Compile times comes from swift and promoting it too early because it was too immature. If you write your code in objective-c, your fast compile times will come back. Swift compile times have been improving as time goes on.

They also don't pay as well compared to google or facebook. But even then I think it's more a management thing, since they determine the priorities in software dev.

1 comments

>Swift compile times have been improving as time goes on.

Swift compile times will never be close to ObjC or C compile times, no matter how much engineering goes into it. This is because of how the language is designed, it requires a typechecker which solves an NP hard constraint solving problem.

There is a whole bunch of low hanging fruit in the swift compiler as far as compile speed goes.

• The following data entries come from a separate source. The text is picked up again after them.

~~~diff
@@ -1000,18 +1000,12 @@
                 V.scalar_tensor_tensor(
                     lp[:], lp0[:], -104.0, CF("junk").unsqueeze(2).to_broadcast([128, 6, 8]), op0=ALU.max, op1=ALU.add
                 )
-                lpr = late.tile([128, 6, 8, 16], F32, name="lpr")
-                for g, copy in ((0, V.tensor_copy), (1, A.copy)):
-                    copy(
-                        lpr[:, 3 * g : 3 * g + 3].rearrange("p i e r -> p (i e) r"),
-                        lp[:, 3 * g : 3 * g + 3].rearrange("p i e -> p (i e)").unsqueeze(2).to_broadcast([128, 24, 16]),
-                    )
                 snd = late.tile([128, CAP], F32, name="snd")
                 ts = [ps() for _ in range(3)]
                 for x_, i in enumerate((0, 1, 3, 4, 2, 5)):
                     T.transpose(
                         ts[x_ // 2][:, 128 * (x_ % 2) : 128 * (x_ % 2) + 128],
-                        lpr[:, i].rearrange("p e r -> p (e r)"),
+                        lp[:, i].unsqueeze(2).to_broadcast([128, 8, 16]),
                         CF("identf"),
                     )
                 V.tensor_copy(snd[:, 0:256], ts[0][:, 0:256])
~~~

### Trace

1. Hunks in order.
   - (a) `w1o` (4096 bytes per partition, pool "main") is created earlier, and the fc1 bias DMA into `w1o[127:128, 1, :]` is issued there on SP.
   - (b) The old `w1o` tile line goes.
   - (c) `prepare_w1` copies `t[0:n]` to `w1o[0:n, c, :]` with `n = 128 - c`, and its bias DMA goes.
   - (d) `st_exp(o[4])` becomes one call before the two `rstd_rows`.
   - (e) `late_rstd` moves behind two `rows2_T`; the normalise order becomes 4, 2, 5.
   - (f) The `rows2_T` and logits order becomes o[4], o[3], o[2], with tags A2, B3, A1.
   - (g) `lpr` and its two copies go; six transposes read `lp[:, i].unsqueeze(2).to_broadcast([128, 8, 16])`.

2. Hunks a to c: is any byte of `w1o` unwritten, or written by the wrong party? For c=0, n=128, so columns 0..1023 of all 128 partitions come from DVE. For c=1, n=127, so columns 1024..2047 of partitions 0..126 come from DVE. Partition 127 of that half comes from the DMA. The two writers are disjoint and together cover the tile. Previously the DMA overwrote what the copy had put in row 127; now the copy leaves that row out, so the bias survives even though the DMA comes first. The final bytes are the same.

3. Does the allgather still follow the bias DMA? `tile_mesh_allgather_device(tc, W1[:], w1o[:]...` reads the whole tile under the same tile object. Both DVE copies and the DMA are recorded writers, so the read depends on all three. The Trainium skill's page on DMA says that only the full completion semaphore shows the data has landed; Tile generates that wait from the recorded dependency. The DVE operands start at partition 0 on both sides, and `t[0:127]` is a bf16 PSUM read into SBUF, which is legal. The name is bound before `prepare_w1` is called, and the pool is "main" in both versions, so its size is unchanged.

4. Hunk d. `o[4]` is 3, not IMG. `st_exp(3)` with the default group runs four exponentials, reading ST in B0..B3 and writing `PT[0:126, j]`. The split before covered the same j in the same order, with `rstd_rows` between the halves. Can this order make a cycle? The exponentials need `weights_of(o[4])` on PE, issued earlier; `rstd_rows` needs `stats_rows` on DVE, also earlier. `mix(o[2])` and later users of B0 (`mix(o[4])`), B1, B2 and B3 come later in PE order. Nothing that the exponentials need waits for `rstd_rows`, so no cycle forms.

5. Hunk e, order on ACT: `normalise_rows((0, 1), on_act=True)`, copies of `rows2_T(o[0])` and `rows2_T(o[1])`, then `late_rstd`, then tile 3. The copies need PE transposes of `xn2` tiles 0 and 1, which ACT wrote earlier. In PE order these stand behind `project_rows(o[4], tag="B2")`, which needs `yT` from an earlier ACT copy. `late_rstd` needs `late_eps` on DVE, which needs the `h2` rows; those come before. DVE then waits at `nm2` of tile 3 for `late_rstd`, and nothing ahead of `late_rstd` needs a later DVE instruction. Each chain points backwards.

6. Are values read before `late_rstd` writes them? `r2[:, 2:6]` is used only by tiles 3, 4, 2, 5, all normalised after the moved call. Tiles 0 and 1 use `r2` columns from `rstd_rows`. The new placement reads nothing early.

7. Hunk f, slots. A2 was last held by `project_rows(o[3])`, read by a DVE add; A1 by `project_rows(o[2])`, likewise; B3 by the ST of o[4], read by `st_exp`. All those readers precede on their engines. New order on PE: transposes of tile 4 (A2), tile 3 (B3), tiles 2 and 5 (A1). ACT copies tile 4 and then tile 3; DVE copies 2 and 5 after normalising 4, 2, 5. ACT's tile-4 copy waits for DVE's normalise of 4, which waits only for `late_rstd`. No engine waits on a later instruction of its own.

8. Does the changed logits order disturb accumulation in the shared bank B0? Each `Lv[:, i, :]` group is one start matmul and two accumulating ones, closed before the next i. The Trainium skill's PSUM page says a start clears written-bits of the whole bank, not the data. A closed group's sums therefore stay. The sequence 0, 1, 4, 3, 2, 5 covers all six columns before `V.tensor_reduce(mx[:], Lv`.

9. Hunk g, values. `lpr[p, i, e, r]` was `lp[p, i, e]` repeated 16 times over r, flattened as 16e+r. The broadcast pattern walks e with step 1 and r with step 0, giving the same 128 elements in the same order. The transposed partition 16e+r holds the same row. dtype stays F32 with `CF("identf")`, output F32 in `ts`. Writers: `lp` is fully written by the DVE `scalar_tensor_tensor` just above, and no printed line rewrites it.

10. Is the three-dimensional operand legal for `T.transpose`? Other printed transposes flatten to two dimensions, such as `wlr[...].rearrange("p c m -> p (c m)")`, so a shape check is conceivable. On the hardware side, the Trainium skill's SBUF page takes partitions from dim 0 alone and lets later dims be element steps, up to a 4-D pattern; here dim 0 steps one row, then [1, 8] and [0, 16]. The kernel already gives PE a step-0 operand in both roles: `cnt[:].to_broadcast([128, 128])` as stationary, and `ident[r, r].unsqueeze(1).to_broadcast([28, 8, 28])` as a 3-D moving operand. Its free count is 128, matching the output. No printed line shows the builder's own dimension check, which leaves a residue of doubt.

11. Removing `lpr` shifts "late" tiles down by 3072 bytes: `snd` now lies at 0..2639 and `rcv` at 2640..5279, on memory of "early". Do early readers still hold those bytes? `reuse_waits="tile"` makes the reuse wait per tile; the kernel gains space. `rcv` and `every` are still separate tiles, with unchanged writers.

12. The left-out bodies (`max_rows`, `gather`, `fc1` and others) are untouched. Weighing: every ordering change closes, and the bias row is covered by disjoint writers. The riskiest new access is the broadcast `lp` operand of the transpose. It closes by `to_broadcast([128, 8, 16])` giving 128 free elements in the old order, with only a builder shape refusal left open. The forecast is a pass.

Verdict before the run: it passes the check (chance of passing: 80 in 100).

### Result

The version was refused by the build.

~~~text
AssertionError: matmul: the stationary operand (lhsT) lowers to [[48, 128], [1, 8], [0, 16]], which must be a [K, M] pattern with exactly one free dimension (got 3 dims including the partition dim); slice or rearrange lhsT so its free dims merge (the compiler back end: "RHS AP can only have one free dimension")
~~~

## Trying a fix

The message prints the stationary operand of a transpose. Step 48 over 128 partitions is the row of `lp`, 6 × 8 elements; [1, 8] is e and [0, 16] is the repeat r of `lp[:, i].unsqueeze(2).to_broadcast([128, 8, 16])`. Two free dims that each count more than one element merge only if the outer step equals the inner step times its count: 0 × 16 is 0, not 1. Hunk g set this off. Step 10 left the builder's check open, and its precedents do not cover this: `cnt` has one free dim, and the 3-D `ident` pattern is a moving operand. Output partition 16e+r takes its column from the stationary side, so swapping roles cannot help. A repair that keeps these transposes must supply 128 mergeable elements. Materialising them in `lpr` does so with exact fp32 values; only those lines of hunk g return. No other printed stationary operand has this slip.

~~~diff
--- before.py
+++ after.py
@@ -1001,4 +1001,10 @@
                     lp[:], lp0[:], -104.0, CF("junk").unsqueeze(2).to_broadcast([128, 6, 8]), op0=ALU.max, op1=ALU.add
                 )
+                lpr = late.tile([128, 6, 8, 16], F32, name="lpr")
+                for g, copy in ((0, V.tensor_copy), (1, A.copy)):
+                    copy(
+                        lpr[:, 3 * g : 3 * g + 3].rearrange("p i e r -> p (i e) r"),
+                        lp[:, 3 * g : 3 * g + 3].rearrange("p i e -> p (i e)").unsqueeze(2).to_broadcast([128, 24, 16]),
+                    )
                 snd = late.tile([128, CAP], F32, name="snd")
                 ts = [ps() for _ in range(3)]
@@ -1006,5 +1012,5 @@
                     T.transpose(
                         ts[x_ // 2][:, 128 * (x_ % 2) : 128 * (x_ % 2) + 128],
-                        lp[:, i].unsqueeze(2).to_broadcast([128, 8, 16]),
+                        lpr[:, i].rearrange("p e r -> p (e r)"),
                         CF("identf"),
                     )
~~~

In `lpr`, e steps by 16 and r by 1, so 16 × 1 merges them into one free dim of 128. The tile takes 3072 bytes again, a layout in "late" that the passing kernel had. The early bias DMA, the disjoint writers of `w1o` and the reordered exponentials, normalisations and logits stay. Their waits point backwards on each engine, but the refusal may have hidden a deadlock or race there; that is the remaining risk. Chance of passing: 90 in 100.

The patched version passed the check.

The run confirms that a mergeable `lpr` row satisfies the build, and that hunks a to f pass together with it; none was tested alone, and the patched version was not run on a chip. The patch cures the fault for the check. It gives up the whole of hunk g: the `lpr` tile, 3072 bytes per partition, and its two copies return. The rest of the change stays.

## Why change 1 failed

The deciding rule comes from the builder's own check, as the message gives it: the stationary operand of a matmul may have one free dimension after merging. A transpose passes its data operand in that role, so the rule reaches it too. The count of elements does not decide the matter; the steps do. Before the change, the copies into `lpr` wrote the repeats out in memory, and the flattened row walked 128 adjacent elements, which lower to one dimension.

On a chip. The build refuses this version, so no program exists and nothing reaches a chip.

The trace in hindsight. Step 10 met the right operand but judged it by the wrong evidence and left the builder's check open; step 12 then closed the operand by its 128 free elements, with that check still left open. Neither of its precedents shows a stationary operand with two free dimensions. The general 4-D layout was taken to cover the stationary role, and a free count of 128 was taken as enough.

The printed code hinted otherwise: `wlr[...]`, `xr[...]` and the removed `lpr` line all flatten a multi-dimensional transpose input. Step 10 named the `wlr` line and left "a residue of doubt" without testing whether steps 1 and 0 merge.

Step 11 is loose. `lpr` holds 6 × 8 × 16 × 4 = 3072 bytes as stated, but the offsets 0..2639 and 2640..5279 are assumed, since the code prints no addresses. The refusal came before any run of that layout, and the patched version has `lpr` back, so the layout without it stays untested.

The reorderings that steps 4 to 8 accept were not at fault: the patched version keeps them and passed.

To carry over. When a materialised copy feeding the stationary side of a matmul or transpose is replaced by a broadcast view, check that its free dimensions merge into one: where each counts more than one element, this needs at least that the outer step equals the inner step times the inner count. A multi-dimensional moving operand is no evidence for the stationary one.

What swift compiler devs complain most about is about how operator overloading causes some sort of O(n^k) or worse check, because things like the '+' operator has dozens of implementers.

If your really worried about type inference slowing you down, you can write out all of your types like you didn't have type inference. You could even do it in an automated fashion like your source code was some sort of cache.

Unlike C compilers which have no NP-hard problems to solve /s
You can write a C compiler without solving NP hard problems. You can even have pretty good optimizations.